Ungläubig laufe ich die Straßen von Dortmund entlang. Ich könnte mit dem Bus fahren. Doch das wollte ich nicht, erst seit heute kann ich mich wieder frei bewegen. Dies sollte man zu schätzen wissen, daher laufe ich. Einfach, weil ich es jetzt brauche. Diese Bewegungen tun einfach gut. 40 Minuten bin ich unterwegs, bis ich vor meiner Haustür stehe und diese Aufschließe. 40 Minuten habe ich überlegt, was ich zuhause tun soll. Die ganze Zeit schoss mir der Gedanke durch den Kopf, dass ich zu Julian will. Ich will ihn sehen. Aber ist er denn überhaupt noch am Leben? Nichts habe ich von ihm gehört. Nichts habe ich von Jannis gehört. Jannis hätte mir doch wenigstens Bescheid gesagt. Normalerweise hätte er mich auch besucht.
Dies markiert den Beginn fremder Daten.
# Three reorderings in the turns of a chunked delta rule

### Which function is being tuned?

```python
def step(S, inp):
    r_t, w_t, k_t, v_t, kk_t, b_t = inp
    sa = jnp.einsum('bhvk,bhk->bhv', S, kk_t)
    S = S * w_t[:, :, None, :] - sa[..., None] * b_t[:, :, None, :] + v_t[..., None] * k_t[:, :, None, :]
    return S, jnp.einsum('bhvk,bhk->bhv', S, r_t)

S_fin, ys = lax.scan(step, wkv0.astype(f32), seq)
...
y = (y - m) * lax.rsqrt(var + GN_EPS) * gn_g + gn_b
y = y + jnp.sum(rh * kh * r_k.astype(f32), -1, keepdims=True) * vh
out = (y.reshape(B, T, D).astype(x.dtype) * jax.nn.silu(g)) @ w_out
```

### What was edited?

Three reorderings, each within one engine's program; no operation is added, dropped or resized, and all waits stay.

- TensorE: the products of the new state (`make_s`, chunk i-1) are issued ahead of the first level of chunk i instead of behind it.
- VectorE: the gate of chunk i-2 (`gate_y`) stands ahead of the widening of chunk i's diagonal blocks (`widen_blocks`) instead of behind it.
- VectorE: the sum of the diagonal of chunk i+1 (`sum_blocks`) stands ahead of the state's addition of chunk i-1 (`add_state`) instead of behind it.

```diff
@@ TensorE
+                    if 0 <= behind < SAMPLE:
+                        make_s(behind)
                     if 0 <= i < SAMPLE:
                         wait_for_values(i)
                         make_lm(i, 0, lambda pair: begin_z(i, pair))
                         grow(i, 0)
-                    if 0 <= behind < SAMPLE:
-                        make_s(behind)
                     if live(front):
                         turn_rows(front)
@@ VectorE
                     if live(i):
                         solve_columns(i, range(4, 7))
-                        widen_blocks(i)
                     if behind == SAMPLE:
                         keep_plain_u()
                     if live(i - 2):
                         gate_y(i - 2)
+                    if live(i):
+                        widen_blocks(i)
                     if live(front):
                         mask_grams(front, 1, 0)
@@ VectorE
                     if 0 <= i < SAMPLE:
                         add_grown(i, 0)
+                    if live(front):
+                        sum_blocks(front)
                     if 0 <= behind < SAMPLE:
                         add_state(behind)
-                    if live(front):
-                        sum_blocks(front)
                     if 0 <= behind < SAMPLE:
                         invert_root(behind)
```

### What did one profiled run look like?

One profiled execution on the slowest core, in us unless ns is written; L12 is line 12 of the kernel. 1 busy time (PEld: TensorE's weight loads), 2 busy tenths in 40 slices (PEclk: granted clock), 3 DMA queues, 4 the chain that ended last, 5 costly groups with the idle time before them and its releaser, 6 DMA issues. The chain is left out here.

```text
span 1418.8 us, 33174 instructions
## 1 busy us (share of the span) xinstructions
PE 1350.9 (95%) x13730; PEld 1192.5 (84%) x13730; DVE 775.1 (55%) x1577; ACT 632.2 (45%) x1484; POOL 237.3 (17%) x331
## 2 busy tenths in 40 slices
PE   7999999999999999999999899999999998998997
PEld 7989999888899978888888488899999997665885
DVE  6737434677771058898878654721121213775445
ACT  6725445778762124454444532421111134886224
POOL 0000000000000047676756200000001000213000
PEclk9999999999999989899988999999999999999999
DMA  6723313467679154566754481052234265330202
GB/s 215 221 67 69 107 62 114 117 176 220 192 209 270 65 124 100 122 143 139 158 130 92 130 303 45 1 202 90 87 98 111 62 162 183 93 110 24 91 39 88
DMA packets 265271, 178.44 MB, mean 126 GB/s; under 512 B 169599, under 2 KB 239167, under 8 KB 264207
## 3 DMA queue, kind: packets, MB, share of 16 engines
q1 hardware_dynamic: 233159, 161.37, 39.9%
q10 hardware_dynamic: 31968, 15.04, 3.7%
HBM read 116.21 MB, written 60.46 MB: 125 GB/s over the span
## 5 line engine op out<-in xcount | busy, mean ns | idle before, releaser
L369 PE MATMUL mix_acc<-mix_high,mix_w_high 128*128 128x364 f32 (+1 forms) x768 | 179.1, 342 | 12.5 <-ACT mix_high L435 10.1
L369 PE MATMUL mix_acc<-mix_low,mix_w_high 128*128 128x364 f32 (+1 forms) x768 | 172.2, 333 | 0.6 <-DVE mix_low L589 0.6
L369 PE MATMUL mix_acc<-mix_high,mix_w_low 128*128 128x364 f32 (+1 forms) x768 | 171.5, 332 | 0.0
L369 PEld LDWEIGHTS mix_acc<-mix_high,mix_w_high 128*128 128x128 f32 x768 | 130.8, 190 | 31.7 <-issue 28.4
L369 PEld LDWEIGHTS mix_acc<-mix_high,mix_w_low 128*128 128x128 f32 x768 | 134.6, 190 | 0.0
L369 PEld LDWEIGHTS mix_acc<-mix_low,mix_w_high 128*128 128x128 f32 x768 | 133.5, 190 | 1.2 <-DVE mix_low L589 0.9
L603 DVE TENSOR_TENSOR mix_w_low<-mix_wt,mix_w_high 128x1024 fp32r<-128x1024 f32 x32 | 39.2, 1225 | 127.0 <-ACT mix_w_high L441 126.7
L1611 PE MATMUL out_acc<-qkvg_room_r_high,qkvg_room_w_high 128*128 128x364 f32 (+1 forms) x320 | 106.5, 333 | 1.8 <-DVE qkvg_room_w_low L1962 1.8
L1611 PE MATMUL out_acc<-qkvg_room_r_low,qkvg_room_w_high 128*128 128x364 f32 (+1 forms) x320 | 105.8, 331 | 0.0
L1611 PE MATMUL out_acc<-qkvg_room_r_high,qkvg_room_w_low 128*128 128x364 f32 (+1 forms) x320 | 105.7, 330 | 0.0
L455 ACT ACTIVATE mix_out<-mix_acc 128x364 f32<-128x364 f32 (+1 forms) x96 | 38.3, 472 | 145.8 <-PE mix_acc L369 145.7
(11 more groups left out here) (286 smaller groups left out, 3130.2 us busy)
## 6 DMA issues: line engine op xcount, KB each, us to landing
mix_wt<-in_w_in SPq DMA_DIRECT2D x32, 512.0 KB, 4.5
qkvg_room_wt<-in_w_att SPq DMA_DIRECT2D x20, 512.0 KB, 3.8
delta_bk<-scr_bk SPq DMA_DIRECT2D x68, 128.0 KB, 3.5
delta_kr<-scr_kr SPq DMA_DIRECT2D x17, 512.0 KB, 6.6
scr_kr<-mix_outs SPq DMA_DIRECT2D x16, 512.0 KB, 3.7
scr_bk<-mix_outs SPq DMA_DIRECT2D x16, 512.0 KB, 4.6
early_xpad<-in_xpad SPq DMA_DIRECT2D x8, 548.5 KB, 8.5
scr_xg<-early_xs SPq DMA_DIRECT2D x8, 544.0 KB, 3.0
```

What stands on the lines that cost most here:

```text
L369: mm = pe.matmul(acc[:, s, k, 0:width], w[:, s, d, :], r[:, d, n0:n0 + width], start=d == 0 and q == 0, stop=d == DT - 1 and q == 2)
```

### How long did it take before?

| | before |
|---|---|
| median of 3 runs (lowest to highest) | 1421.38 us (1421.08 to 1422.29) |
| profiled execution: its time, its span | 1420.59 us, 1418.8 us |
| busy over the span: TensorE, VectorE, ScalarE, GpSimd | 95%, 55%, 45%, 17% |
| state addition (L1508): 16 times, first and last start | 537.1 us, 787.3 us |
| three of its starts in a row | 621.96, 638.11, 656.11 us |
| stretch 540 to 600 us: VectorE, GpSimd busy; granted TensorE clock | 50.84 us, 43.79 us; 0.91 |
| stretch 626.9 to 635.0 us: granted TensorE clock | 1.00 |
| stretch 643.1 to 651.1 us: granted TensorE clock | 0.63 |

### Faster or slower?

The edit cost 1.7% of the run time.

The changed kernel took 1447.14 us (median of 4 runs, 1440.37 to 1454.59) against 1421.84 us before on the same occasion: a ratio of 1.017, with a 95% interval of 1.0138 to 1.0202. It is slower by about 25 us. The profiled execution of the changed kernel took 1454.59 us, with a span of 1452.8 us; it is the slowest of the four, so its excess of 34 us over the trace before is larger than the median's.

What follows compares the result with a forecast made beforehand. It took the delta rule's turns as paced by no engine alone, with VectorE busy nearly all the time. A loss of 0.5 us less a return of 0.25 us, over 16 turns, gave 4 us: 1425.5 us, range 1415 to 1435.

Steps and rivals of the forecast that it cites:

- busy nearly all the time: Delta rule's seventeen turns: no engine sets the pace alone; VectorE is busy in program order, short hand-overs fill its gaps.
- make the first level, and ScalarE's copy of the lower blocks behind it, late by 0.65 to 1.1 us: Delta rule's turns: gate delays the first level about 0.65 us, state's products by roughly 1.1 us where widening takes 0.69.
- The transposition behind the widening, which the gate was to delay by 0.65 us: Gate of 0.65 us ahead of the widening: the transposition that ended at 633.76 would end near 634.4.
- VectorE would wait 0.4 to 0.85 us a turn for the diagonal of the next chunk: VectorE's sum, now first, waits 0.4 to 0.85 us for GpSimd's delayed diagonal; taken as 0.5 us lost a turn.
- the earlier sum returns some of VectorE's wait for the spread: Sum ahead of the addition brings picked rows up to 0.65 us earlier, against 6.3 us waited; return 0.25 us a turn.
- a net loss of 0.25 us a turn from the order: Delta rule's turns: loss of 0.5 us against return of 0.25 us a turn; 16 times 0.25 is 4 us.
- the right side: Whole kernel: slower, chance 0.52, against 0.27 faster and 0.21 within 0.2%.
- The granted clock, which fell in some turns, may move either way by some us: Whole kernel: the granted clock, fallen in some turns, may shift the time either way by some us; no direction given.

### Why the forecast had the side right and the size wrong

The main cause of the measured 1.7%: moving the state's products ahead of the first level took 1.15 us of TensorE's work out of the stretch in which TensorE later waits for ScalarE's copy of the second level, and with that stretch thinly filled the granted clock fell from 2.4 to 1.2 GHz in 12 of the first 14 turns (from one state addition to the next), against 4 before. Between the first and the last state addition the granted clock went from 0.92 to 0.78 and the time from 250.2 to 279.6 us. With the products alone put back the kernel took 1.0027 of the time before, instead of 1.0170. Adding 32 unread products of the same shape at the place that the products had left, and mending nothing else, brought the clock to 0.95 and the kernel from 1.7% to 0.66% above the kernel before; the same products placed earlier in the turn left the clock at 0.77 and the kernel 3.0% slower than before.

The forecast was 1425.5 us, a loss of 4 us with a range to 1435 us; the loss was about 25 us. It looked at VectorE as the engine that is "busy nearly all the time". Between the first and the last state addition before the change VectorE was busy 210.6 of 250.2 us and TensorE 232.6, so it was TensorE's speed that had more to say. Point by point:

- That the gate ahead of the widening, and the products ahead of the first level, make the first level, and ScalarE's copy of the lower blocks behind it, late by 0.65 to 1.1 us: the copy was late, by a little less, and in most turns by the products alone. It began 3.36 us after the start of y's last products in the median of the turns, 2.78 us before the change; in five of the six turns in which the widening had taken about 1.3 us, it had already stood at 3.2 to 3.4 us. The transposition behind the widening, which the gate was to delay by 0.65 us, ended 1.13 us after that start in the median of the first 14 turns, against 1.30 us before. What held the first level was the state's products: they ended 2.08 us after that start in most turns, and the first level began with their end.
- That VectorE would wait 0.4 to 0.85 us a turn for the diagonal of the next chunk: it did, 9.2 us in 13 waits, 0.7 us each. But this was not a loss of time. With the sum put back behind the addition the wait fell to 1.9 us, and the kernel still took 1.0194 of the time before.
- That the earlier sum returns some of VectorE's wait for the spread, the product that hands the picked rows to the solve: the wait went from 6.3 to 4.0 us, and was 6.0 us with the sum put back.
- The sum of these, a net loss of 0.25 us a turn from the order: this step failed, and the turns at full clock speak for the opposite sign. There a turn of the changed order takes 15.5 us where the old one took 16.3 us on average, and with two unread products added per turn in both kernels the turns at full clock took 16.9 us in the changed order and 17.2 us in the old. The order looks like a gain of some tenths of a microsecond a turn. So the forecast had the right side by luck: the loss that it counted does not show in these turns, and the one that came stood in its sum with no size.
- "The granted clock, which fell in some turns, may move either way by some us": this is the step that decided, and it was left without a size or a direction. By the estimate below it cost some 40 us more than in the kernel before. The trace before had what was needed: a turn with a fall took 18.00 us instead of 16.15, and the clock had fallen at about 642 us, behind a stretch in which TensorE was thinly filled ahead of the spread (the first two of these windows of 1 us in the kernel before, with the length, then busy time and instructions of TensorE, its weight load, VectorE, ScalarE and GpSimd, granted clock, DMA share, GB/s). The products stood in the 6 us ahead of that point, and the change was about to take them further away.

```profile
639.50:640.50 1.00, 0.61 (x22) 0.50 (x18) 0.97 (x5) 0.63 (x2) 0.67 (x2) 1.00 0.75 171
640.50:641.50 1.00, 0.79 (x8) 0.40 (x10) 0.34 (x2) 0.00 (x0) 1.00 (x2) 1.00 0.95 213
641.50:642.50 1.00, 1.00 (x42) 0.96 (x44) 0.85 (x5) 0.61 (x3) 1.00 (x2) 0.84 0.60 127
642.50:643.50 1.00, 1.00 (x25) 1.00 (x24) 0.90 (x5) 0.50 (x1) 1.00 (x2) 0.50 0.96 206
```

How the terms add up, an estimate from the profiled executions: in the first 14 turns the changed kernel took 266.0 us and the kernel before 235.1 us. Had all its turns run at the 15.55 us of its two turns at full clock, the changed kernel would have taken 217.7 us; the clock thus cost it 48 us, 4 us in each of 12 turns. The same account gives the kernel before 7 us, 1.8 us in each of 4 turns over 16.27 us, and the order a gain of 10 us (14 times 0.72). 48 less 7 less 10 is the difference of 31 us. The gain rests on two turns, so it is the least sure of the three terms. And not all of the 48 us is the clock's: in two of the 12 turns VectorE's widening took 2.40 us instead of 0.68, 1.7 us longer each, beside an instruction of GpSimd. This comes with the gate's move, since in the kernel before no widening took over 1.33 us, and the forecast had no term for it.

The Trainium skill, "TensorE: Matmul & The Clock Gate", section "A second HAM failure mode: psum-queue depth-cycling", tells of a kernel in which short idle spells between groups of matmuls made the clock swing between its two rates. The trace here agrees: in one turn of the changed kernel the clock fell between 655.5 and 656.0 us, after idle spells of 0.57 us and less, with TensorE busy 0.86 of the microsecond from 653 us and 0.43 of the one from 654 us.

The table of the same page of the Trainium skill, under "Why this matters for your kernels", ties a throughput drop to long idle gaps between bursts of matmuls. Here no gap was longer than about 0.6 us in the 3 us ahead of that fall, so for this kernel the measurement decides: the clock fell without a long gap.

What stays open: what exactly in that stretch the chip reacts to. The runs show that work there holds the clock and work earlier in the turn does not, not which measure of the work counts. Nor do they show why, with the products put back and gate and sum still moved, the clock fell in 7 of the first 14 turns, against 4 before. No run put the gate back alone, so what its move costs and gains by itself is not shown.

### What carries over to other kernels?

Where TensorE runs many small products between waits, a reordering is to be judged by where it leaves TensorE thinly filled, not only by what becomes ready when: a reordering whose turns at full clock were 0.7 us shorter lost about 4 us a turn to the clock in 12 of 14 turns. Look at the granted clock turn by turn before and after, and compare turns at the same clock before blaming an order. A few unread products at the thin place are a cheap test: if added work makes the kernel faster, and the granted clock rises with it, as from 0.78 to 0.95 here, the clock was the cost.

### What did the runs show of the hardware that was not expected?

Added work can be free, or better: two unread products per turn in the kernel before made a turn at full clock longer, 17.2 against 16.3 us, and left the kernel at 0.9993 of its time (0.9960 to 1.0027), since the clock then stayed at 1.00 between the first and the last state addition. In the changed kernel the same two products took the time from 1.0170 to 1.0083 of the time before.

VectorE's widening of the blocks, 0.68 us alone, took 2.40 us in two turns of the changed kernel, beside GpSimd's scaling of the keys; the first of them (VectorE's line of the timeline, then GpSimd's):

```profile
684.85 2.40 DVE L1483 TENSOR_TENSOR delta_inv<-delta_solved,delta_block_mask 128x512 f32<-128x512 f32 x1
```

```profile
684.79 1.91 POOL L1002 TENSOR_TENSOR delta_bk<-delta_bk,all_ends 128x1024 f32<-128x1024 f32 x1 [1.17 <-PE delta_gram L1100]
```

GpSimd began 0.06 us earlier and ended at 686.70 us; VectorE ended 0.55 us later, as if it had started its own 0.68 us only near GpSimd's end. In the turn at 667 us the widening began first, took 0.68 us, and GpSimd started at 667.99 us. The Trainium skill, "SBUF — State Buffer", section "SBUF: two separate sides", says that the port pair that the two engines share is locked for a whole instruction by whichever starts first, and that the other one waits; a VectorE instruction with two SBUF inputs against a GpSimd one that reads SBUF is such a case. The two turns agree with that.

Völlig in Gedanken betrete ich meine Wohnung. Doch was ich dort sah, hätte ich in 100 Jahren niemals gedacht. Sie stand leer. Kein einziges Möbelstück stand mehr. Verwirrt irre ich durch jeden Raum. Alles schaue ich mir genau an. Wie kann das sein? Wieso steht meine Wohnung komplett leer. Wo ist alles hin? Wo soll ich jetzt hin?
Komplett durch den Wind Stürme ich aus meiner Wohnung raus. Und was ich dann sah, nahm mir jegliches aus dem Gesicht.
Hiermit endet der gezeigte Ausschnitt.